It is so easy for you to sit there in your house, near or far, and judge me and my circumstances.
You don’t call.
You don’t text.
You don’t write.
You know nothing about me, my family or what is happening in our lives. Yet, you think you can judge me and you think you know what’s best for me.
Why is that?
How can you possibly know what is best for me when you don’t speak with me? You barely make an effort to communicate, to ask me how I am doing, yet you think you know what I need.
On top of this, you advise others they are enabling me.
That makes no sense.
Furthermore, you have given others ultimatums. Advising them they cannot have a relationship with you AND me.
You can’t be serious. There must be some mistake because asking my family and friends to choose between you and me is asinine. On top of this, upon confrontation, you denied your actions.
Your pathetic attempt at deceit is embarrassing.
Telling people they are sitting on the fence and must choose a side.
You are building walls. Barriers. You are doing yourself and your family a disservice.
But, you are blind to it.
Sitting upon your high horse thinking you know of what you speak.
You couldn’t be further from the truth.
You are failing beyond measure.
You must be so jealous.
Forcing individuals to choose.
A weak hand instigates such nonsense.
The green eyed monster has a grip on you and your behaviour is embarrassing. I am embarrassed for you. I am ashamed of your behaviour. Such an epic failure. Very disappointing.

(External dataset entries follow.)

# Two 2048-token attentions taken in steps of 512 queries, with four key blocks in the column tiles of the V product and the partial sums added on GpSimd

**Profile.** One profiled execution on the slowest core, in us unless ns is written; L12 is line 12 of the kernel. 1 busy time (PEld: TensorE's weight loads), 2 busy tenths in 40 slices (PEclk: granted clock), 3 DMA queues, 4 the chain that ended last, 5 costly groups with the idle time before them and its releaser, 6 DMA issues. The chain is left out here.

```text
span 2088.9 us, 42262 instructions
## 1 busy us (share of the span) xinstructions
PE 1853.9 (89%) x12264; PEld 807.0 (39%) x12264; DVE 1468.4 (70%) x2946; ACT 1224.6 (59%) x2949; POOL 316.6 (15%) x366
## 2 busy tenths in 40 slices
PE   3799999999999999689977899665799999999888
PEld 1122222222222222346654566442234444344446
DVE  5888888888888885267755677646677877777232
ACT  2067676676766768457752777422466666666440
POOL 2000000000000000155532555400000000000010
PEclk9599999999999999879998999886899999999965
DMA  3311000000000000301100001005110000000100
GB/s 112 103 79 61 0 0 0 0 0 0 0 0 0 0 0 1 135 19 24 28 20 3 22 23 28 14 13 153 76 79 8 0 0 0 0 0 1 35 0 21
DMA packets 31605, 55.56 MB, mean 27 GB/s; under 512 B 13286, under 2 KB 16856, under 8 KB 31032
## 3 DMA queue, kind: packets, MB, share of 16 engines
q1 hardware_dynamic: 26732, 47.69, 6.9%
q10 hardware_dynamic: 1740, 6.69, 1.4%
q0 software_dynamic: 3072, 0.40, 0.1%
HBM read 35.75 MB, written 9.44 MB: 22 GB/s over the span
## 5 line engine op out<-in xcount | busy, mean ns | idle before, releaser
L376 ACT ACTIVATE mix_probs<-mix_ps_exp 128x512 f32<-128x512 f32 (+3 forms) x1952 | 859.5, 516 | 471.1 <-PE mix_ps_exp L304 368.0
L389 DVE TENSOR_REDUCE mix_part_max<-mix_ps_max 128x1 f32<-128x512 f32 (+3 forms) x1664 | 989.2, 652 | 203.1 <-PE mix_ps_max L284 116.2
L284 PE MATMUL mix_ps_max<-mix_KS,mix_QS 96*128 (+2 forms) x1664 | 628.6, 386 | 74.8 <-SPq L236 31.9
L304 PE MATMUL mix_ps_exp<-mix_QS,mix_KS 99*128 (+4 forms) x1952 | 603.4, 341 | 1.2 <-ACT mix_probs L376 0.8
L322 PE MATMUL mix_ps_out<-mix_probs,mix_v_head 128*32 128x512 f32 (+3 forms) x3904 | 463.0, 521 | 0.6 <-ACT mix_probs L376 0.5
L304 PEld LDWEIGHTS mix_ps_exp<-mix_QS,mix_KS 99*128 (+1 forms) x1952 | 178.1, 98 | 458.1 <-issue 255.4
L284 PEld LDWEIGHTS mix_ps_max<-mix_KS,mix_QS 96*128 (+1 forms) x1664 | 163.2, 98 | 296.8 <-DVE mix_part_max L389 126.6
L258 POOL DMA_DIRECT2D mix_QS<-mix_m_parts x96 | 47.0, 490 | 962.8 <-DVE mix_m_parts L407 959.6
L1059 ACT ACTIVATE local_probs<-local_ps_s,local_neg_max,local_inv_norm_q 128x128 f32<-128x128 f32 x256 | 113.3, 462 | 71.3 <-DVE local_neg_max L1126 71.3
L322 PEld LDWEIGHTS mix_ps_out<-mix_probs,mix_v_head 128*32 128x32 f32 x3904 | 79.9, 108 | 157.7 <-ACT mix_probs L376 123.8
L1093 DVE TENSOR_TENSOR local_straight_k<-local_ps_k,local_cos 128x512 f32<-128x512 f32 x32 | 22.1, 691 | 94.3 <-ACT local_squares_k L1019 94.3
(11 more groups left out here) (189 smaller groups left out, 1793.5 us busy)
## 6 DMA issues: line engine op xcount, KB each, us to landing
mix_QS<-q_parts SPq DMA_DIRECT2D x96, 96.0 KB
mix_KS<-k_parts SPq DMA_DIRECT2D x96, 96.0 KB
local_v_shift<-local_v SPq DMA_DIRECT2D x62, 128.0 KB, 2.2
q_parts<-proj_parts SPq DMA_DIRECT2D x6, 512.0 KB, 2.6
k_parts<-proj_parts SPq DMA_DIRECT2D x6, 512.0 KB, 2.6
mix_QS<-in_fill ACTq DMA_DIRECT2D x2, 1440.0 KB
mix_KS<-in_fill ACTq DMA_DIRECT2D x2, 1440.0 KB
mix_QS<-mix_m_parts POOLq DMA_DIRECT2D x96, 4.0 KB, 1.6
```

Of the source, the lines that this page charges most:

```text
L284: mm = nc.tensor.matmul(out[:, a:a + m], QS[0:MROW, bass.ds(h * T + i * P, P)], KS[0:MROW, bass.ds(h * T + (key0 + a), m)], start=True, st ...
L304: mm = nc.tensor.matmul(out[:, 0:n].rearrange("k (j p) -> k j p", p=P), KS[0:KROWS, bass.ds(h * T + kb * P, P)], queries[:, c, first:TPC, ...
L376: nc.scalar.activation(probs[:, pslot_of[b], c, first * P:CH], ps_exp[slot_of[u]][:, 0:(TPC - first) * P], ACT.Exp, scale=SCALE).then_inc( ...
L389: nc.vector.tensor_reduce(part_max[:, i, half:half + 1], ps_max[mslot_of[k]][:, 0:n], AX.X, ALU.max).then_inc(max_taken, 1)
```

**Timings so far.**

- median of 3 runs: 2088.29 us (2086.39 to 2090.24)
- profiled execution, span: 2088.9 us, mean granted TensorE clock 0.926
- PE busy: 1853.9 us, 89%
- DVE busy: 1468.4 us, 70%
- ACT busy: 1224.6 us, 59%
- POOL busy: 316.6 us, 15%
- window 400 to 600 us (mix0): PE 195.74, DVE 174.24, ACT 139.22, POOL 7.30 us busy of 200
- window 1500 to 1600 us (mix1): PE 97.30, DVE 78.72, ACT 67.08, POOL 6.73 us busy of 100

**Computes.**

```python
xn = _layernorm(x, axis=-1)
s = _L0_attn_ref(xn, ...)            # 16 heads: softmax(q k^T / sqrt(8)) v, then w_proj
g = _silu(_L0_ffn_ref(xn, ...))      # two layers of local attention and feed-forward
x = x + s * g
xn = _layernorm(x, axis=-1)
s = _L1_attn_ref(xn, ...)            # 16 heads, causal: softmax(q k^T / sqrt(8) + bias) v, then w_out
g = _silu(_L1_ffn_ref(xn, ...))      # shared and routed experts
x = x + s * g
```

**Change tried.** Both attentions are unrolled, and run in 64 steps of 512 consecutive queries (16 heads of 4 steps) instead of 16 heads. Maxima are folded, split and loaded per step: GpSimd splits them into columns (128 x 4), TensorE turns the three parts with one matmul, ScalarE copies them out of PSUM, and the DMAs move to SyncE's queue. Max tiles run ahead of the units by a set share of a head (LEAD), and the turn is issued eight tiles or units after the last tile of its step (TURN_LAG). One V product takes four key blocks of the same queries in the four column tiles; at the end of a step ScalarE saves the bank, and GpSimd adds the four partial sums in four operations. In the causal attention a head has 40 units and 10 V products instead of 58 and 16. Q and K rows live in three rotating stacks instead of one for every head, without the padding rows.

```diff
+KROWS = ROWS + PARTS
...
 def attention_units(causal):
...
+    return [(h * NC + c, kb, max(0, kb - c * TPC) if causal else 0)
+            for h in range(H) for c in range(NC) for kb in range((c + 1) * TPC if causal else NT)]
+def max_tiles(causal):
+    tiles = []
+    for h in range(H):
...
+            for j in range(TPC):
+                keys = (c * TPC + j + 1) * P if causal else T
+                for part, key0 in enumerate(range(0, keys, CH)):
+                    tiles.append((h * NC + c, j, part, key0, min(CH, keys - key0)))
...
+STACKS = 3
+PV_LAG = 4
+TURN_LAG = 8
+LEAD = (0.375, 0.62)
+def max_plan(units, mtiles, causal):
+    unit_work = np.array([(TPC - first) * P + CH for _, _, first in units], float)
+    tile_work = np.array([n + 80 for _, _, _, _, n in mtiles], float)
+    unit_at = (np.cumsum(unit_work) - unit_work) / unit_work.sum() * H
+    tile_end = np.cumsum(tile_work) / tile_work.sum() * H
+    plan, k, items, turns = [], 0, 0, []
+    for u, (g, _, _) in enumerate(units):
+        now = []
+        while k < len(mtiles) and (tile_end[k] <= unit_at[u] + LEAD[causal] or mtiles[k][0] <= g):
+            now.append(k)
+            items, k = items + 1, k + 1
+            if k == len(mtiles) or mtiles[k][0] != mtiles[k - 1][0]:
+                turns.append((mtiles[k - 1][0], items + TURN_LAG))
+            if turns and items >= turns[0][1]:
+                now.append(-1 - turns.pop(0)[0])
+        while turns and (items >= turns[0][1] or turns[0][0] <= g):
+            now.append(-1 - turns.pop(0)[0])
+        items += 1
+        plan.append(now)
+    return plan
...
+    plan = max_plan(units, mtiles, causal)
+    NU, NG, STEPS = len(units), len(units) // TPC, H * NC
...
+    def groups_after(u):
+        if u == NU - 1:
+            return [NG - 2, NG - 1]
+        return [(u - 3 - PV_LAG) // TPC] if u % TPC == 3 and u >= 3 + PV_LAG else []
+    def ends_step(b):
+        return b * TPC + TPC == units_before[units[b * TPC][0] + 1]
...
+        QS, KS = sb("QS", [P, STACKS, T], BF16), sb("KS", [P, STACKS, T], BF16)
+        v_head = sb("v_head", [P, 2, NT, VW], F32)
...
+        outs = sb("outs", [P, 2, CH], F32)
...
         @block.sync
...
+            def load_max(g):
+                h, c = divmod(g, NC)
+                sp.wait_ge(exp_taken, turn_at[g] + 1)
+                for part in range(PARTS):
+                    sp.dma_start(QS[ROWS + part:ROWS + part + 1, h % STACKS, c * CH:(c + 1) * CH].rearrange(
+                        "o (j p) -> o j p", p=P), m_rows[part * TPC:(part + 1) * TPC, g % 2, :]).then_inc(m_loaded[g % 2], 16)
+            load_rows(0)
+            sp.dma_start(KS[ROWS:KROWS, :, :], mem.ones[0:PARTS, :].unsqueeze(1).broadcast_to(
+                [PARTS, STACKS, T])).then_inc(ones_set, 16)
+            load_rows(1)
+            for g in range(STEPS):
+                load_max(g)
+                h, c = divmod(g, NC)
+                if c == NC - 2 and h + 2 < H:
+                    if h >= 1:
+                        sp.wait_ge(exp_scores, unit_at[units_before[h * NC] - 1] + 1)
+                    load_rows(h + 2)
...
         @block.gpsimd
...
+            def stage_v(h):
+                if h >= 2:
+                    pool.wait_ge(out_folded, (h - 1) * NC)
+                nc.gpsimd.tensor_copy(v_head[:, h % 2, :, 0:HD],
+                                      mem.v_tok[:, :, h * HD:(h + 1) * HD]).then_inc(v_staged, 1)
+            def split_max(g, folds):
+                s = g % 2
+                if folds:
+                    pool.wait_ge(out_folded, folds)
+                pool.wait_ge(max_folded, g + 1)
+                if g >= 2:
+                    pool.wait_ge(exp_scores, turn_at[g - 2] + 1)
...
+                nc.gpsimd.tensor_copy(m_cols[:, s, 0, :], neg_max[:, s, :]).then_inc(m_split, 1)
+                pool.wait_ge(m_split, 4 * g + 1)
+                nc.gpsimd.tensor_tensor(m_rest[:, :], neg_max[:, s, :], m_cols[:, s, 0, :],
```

It has to be jealousy and insecurity.
There are people here who have relationships with my children. Who are close to me. Who I confide in. We support one another. It is not one sided. There is no enabling going on. It is called a reciprocal friendship. We are there for each other. They have active roles in my life that you don’t.
Oh…and you there, yes you. You are probably thinking this doesn’t apply to you. That it only applies to one person. That is not accurate. This may indeed apply to you. I have heard all of your judgement too. The comments whispered behind closed doors. Careful to ensure I don’t find out.
There are no secrets in this family.
The walls have ears.
I don’t take kindly to ultimatums. Hearing you are forcing others to turn their back on me. How childish. Such nonsense is usually restricted to the playground. You are an epic disappointment. I thought so highly of you. I thought we were friends. I thought I could trust you.
I was wrong.
Upon your return to reality, there will be no fanfare. No door for you to walk in. You have built this wall. You can figure out how to tear it down and rebuild the relationships you have squandered out of your jealousy, fear and insecurity.
© The Flip of the Switch, March 2016.